The dream seems born from one particular afternoon just after lovemaking. Our bodies were still damp from the sweat when he pulled me to him. He was on his back, propped slightly by a pillow, his right leg gently prying mine apart, finding its way in between them, not minding my wetness against his thigh.

Rolling into him, we became seamlessly intertwined. His hand found a spot under my soggy and tousled hair as he pulled my head towards the indentation in his chest and it settled there, seemingly home. My hand reached under his arm as my fingers curled forward across his shoulder. I can still feel his hands gentle and soothing across my back, evoking the sigh of a sated woman.

I think he was totally unaware of the words he uttered just then. “Oh yes,” he said, “that’s it, you just feel so right, this just feels so right,” sounding comfortable with the sense of me and pleased to have satisfied me so utterly.

I didn’t want to ever leave this place — a place of peace and beauty that carried an otherworldliness only total submission can bring. His face bore an unreserved contentment that I knew had been so long elusive. It was half a smile, not gentle. Rather, it was assured, feeling in charge of this little thing curled into him like a kitten.

Slowly, he opened his eyes and stared into mine. And I could see he’d experienced a moment of clarity, where he was able to let go and exhibit tenderness with the sure knowledge that I got it, and I got him. I was somebody who could finally cherish all that he was.

Afternoon sunlight slanted across the tangled gold sheets, reminding me that this encounter, mid-day on a Wednesday, was merely an affair. Would his feeling for me vanish walking through his own front door with a customary “Honey, I’m home” kiss for his wife? Could it be painless to break the connection — like the sudden loss of power when a plug is yanked from an outlet?

His goodbye makes it seem so. The farewell was couched in the age-old adage; timing is everything... if this were only the right time. Exactly as our first luncheon, the conversation remains blurred. Only the sense of loss remains intact. I suspect that he was unprepared for passion to massage his long-stilled heart back to life. It is why, for me, the current still flows, uninterrupted by disconnect.

These past months, I’ve been visited by a dream almost nightly. At least, I think it’s a dream. I feel myself detach from my body, shoot through a web of stars marbling the sky and into his arms. He falls asleep on a couch sometimes, for I find myself there, in his arms.

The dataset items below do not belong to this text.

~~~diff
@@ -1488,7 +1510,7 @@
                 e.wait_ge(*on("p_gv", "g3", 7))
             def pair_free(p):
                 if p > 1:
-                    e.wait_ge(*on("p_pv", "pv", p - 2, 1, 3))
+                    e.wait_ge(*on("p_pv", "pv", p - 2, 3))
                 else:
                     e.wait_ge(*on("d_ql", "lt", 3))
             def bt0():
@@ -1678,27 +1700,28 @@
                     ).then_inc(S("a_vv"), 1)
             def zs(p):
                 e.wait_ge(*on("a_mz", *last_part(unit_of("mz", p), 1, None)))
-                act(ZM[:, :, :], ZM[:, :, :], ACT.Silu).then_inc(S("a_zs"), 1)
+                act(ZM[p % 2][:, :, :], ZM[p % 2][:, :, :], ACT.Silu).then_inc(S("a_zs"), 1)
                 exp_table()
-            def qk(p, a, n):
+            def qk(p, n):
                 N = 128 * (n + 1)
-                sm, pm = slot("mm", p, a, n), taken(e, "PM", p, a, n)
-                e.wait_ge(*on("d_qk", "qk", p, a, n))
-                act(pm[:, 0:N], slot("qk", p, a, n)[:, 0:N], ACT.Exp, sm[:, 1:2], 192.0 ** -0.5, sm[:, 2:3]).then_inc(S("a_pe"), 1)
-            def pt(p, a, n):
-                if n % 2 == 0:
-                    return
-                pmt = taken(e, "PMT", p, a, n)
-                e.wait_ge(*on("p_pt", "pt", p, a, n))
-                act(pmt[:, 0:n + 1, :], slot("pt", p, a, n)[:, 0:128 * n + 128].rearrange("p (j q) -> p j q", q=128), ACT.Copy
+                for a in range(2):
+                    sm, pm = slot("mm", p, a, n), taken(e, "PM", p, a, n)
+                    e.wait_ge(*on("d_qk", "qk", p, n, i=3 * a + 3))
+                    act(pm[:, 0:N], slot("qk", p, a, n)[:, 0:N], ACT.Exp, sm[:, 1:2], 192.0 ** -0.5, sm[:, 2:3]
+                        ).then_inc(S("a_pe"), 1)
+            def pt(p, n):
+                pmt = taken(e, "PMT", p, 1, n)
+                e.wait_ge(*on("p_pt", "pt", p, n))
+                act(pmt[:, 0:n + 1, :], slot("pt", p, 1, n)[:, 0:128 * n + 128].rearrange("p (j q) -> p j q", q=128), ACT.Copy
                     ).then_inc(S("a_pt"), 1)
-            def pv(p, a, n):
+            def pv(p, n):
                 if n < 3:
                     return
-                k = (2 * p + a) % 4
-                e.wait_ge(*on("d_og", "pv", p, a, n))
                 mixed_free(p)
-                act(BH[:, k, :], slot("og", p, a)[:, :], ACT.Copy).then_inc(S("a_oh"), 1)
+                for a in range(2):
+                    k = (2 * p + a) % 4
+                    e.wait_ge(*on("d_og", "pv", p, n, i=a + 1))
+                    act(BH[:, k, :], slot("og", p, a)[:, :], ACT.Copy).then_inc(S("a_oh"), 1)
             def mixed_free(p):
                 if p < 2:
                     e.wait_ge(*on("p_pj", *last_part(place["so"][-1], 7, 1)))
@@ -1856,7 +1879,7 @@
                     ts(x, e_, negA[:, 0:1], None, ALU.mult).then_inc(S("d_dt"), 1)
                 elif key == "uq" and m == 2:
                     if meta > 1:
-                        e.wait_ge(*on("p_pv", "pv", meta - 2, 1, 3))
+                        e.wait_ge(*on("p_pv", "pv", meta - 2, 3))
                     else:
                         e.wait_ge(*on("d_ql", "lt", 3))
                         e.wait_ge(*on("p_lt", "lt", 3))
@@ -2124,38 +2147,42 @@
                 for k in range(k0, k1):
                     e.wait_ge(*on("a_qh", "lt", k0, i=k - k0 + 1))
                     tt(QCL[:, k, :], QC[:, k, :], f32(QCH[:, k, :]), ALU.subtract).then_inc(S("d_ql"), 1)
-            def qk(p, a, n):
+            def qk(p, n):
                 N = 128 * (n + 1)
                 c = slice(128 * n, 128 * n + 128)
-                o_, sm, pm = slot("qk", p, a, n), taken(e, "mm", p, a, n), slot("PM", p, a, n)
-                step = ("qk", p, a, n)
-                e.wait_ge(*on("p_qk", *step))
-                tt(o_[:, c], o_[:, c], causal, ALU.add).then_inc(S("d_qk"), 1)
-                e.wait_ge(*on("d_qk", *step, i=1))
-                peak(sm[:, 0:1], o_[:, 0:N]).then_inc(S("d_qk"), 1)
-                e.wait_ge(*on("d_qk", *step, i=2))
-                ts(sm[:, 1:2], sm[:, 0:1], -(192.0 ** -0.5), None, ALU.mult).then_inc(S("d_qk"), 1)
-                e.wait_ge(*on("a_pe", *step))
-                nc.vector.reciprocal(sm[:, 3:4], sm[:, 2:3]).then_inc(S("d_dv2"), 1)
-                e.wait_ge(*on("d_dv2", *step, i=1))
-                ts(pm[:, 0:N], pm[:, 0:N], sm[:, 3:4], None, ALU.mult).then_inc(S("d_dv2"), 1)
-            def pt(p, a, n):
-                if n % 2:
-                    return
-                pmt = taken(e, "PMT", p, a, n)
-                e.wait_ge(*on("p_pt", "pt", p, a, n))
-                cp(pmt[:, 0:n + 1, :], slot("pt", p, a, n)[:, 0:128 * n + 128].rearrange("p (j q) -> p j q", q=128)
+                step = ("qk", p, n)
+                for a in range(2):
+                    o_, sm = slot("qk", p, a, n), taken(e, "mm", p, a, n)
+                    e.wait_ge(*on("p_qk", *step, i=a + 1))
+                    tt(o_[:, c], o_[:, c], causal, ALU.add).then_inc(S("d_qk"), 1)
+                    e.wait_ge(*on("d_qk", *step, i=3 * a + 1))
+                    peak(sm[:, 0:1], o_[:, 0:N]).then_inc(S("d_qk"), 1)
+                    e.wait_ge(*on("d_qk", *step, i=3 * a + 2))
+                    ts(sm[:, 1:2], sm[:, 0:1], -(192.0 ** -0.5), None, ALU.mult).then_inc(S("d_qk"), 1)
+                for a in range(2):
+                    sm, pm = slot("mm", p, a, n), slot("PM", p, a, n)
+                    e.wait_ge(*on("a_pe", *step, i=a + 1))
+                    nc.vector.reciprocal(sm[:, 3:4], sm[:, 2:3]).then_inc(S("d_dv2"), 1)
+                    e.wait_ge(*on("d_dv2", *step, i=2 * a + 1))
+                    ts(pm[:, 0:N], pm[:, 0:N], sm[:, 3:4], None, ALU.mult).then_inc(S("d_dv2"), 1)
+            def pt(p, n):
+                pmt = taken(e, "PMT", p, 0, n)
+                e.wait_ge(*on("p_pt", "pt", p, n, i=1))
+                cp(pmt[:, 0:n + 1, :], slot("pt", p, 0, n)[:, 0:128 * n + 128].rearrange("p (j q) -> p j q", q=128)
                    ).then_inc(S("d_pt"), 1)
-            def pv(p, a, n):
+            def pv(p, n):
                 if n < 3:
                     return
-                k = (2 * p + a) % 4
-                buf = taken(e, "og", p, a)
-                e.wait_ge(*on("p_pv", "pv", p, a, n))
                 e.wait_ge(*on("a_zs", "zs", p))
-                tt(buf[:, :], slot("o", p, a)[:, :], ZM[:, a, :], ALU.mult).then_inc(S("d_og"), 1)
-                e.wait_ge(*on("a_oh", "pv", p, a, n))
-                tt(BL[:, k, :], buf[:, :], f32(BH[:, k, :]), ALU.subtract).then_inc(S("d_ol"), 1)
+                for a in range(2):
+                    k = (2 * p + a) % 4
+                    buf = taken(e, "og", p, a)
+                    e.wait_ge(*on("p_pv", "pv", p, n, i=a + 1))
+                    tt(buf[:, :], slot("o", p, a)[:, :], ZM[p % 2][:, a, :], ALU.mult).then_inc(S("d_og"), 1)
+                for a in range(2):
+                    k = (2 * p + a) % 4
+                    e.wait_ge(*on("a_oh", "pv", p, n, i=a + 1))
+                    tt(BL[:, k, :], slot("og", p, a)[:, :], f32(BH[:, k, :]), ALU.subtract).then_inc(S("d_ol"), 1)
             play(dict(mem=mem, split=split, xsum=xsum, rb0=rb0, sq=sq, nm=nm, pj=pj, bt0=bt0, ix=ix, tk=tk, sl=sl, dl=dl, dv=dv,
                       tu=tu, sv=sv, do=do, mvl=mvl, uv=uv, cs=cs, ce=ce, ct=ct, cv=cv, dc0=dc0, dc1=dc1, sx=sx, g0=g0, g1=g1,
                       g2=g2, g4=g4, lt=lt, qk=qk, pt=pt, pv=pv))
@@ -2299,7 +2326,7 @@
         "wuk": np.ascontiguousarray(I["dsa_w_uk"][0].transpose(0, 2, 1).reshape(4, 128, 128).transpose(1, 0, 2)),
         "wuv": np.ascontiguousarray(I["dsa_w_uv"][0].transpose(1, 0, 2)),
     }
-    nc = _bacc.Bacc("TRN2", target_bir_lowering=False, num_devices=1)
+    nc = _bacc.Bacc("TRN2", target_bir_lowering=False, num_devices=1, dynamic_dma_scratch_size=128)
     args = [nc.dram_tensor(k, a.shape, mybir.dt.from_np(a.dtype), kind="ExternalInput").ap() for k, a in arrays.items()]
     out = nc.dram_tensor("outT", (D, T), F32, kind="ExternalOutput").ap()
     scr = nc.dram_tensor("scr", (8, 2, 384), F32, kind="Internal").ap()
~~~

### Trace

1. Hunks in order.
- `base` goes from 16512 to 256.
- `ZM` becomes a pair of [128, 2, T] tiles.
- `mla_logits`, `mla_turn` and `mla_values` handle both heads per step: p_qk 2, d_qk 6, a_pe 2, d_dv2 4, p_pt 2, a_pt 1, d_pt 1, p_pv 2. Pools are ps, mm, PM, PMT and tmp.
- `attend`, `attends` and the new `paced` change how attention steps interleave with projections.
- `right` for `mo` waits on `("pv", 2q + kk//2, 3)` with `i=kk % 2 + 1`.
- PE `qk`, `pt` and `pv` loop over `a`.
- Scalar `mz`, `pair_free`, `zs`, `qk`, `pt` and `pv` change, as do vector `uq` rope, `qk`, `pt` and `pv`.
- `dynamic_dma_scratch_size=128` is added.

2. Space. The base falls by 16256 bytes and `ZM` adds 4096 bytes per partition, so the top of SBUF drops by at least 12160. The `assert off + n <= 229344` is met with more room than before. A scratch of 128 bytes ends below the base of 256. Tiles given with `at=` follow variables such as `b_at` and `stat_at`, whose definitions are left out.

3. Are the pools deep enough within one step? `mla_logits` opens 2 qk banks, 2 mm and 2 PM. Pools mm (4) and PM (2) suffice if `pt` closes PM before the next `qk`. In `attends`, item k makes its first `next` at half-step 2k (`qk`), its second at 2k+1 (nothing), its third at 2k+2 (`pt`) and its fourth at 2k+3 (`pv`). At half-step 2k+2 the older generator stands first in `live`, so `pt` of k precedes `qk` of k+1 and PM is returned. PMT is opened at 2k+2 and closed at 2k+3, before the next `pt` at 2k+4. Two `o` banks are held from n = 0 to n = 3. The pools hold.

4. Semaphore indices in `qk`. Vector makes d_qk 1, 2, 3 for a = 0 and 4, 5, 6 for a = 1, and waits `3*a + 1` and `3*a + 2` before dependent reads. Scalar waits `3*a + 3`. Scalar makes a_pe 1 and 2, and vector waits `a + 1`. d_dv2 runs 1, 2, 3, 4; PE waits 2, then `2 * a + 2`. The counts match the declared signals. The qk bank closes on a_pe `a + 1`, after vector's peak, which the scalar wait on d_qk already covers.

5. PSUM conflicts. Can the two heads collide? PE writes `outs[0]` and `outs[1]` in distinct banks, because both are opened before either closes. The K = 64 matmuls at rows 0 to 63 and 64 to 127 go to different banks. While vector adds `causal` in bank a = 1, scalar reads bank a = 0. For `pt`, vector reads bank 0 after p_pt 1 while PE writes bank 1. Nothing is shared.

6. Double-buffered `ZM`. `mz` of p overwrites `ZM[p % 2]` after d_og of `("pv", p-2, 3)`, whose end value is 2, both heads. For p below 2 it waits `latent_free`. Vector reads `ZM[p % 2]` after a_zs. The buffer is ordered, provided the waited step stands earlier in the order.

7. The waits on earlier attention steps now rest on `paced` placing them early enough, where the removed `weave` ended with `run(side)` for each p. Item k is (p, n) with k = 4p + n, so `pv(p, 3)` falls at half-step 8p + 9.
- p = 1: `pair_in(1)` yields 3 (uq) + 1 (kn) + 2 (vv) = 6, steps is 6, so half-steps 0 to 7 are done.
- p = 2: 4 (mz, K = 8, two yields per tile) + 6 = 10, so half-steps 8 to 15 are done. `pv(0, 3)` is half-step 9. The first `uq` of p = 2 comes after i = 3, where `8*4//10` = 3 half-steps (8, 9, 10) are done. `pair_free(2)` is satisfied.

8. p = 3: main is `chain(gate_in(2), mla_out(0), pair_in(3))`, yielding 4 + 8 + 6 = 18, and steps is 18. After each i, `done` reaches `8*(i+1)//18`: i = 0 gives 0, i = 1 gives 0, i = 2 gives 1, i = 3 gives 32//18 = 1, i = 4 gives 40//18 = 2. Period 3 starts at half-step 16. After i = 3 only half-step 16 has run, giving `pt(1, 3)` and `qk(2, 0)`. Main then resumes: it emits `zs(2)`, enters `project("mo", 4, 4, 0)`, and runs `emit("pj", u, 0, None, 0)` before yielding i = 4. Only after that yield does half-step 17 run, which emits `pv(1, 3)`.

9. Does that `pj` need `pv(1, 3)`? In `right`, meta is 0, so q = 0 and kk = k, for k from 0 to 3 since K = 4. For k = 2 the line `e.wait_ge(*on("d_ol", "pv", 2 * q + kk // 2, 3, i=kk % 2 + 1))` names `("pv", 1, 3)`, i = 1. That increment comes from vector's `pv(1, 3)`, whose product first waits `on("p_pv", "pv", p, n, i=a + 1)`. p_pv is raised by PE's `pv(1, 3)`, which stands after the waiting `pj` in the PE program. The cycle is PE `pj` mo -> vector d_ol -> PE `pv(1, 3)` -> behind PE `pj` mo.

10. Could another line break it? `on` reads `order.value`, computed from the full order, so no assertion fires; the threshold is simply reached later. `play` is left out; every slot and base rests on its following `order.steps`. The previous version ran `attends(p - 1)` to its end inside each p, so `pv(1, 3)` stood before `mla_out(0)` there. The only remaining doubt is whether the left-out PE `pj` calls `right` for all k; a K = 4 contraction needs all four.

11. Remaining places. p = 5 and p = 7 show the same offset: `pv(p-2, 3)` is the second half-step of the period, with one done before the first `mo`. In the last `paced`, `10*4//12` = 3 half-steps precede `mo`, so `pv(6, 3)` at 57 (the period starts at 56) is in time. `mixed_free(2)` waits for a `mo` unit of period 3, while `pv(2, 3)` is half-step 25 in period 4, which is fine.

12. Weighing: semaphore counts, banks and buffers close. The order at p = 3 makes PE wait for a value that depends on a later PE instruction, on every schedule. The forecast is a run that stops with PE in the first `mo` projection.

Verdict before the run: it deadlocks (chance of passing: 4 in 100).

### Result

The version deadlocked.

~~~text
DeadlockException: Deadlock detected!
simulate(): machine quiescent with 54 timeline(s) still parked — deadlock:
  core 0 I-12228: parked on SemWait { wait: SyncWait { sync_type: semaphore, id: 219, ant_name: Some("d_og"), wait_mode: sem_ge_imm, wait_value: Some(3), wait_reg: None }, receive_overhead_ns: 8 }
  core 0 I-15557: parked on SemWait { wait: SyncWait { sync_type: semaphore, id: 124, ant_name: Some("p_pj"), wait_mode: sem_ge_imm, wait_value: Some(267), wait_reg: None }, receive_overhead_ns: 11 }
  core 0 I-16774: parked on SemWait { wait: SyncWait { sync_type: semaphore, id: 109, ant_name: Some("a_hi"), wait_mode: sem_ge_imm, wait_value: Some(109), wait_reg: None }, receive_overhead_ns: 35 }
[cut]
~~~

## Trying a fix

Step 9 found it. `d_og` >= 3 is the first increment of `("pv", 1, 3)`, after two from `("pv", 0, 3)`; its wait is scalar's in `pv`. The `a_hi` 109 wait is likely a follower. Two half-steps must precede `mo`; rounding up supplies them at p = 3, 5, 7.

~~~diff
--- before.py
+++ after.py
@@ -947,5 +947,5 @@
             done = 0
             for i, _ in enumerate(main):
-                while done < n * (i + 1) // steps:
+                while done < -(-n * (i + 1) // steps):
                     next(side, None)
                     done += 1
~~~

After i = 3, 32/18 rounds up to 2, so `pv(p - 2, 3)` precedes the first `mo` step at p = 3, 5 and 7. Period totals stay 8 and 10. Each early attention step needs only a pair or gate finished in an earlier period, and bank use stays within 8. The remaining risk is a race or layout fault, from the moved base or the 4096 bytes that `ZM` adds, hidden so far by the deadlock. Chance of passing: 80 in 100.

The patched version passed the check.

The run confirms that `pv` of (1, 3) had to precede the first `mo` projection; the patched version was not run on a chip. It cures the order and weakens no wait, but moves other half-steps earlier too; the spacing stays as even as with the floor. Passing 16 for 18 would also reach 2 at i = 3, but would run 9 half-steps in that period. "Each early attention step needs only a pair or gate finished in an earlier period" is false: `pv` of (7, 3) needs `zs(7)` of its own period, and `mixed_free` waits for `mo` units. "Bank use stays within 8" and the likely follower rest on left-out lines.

I’ve never seen any other room in his house, just this office space with a wide mahogany desk, computer monitor alive with a screensaver face of his son and bookshelves sagging with bound collections. And him, asleep on a brown leather couch. I float down to him and settle there, encircled in his arms, breathless at the sight of him, the feel of him. I can never resist reaching up to touch his face and kiss his eyelids. When he starts to awaken, I have to force myself to leave. When I wake from this dream, always with a jolt, I’m in my own bed — as if my spirit had forced its way back into my body. It seems so real.

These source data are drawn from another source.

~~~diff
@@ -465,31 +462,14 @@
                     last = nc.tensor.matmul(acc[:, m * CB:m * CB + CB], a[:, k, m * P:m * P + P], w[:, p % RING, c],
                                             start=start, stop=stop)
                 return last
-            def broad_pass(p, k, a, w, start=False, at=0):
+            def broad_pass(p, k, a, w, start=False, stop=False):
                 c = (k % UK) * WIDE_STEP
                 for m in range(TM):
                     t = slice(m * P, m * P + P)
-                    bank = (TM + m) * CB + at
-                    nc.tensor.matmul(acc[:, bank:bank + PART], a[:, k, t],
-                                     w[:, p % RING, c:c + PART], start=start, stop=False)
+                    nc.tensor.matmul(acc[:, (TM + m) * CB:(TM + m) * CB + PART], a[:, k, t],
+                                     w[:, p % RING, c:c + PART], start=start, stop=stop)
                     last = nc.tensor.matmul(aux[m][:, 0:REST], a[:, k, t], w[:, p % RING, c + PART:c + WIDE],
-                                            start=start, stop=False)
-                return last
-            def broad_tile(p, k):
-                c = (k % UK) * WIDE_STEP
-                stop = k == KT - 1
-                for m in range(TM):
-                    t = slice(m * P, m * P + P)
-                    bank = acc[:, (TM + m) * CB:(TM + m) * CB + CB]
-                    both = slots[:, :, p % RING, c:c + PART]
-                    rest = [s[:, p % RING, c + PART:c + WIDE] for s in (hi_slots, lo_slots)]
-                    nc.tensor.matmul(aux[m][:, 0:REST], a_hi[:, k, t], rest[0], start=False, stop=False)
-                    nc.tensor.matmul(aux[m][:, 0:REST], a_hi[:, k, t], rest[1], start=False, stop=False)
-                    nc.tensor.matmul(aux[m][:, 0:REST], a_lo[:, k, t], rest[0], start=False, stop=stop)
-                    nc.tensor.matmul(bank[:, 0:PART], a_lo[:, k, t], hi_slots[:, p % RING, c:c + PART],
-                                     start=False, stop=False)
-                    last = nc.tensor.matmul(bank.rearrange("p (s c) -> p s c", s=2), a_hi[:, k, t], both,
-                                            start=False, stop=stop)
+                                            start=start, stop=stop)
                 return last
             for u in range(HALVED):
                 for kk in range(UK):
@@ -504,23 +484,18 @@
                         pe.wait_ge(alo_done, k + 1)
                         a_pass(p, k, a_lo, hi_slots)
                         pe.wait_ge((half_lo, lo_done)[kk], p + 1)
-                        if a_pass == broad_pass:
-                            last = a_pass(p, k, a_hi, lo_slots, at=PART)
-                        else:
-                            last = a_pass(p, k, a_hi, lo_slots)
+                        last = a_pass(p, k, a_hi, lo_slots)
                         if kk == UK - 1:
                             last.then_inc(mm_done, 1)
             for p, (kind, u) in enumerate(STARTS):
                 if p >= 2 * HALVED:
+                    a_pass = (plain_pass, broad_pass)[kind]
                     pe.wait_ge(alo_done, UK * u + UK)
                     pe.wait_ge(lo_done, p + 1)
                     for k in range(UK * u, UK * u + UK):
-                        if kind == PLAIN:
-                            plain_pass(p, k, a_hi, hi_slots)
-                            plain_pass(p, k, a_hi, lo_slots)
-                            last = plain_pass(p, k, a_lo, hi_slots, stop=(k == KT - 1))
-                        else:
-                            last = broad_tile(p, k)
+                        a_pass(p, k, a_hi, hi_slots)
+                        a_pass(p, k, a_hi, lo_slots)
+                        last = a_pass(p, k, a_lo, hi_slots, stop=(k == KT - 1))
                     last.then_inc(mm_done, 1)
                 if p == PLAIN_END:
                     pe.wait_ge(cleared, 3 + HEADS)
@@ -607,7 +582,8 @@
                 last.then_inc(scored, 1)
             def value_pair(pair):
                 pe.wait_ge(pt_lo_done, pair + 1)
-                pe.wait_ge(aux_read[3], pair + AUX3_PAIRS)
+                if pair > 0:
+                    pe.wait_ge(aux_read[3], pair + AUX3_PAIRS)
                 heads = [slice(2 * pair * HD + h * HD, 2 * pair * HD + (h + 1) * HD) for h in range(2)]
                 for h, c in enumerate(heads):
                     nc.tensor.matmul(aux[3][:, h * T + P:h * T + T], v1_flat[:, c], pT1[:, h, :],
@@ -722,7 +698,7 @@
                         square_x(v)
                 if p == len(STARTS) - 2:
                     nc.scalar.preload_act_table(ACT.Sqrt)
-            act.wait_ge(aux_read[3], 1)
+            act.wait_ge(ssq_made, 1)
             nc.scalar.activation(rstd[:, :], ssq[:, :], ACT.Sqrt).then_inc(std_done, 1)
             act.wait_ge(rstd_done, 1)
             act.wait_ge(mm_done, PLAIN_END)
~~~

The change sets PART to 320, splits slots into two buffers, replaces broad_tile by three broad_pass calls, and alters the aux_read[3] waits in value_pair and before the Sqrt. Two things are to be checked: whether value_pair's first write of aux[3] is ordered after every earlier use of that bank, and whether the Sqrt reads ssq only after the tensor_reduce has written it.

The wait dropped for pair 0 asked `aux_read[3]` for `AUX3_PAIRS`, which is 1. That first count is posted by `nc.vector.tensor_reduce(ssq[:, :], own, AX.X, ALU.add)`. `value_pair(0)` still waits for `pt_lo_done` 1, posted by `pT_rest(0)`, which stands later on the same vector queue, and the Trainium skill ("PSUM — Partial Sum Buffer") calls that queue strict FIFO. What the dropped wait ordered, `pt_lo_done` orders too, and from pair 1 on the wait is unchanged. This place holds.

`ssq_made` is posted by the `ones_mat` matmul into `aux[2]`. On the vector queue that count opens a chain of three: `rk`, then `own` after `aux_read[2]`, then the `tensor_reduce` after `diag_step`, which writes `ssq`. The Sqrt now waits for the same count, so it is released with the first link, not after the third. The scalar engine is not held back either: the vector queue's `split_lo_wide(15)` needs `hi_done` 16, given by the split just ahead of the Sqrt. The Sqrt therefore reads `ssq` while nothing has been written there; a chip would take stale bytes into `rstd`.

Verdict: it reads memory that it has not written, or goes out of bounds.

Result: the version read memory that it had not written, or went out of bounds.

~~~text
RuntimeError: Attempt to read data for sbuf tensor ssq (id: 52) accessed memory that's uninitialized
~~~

This dream is vibrant, alive, and so very rich in color and feel. He is still unavailable. I cling to each memory, afraid to forget. Lost, he’ll slip into oblivion, banished to a corner of my mind, forced to ferment in captivity. Forgetting those soft brown eyes, his deep resonant voice, or the smell of him would be unbearable. He exists as long as I remember.

I’ll travel again tonight, in my dreams, touching each falling star beneath me, as I slip into his arms once again. I’ll try to lie contented, fill my head with his scent, and resist the urge to swallow him. But when he begins to stir, I’ll know he can feel the weight of my head on his chest, and the flicker of my eyelash as it grazes his skin.

He remembers. And as long as he remembers, I exist.